Infrastructure device naming convention

Another recommended, but not necessary, task is to make sure that your managed nodes follow your infrastructure's naming convention. There is no technical limitation and NNMi will work in either of the following ways:

  • No naming convention at all

  • Device names were changed after NNMi completed node discovery

  • Naming convention was applied before NNMi implementation

This recommendation is about your own convenience. First of all, you will need to make sure that node names have changed in NNMi after you changed them on managed devices. Then, if you have used some long-term data for analysis, name changes will make a mess in your reports. If you have implemented some integration with third party tools on your own, you may have some integration issues if your API wasn't designed to be ready for node name changes.

Licensing policy

NNMi is licensed by discovered nodes. One node-one license and it doesn't matter whether it is a switch with several dozens of interfaces or just a workstation with one network interface. It is a good practice to design the network discovery to discover only nodes which are needed to monitor and avoid any additional nodes as much as possible, for the following reasons:

  • You may reach your license limit very fast. Please be aware that unlike NNMi 7.x and its previous versions, NNMi 8.x and newer do not discover any additional nodes when the license limit is reached.

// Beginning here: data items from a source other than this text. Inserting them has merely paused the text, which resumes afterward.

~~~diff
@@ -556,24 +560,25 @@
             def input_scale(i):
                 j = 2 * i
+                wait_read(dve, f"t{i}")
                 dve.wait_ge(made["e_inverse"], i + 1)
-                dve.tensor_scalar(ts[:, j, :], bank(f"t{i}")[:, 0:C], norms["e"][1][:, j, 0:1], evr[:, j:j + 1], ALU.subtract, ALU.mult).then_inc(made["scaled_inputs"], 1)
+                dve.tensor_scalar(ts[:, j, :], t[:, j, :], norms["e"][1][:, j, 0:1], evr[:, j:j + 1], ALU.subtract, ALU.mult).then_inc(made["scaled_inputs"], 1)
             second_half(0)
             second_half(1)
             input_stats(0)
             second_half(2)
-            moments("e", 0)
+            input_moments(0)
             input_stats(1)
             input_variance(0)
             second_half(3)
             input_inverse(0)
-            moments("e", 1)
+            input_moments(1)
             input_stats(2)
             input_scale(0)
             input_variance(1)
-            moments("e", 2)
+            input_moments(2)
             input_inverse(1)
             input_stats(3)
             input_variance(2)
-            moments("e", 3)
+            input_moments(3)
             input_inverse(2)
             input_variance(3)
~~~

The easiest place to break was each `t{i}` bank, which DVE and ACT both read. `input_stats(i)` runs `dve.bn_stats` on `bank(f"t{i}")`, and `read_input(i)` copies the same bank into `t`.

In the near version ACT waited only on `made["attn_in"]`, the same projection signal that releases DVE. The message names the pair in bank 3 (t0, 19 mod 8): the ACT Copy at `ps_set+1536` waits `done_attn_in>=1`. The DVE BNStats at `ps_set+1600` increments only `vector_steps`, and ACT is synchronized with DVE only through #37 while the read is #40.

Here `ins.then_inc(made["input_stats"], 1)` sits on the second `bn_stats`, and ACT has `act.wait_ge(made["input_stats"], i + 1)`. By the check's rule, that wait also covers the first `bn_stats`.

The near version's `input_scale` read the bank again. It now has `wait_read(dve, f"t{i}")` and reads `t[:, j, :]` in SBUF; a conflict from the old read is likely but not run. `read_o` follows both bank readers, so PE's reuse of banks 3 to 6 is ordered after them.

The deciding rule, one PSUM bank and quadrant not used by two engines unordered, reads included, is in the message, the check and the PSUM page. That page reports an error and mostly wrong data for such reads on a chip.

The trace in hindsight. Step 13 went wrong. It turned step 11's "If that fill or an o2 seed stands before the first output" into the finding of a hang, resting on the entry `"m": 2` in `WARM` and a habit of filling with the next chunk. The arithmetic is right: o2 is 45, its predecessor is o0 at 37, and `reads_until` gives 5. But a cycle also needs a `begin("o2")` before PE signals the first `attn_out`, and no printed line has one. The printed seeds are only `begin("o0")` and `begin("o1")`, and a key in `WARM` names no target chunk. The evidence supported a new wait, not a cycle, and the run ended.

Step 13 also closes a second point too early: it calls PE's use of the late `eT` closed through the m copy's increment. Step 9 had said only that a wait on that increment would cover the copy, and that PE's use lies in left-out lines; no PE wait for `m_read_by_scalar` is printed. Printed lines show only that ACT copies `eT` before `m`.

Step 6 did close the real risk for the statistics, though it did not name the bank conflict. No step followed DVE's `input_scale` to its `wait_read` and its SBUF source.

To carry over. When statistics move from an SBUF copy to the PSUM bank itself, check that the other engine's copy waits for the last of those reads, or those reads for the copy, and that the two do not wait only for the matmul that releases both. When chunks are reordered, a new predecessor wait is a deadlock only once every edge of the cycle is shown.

  • The more devices that are being polled, the more the server is loaded. In other words, by monitoring unnecessary nodes, either the server works slower, or extra hardware is purchased for upgrades to maintain system performance.

Also, keep in mind that NNMi counts nodes that are discovered. So even if you have set a node to an unmanaged mode, it is still counted against licensing policy.

NNMi installation comes with a 250 nodes license for 30 days, and it includes NNMi Advanced and NNMi iSPI NET features for the same period of time. You don't need to reinstall NNMi if you have decided to add your permanent license on top of the trial version, even if your permanent license has the standard edition.

To check what license is installed currently, go to Help | About HP Network Node Manager i-series:

Licenses are sold by 50 node incremental, that is, if you monitor 125 nodes, you need 3 by 50 nodes licenses. As soon as the amount of your discovered nodes is over 150, you will need additional 50 nodes licenses (even if you have just one node over; that is, 151 nodes require 200 nodes licenses).

iSPIs are licensed separately and each of them has its own licensing policy. Read each iSPI's release note when you size your system or contact HP representatives if you need assistance counting required iSPI license capacity.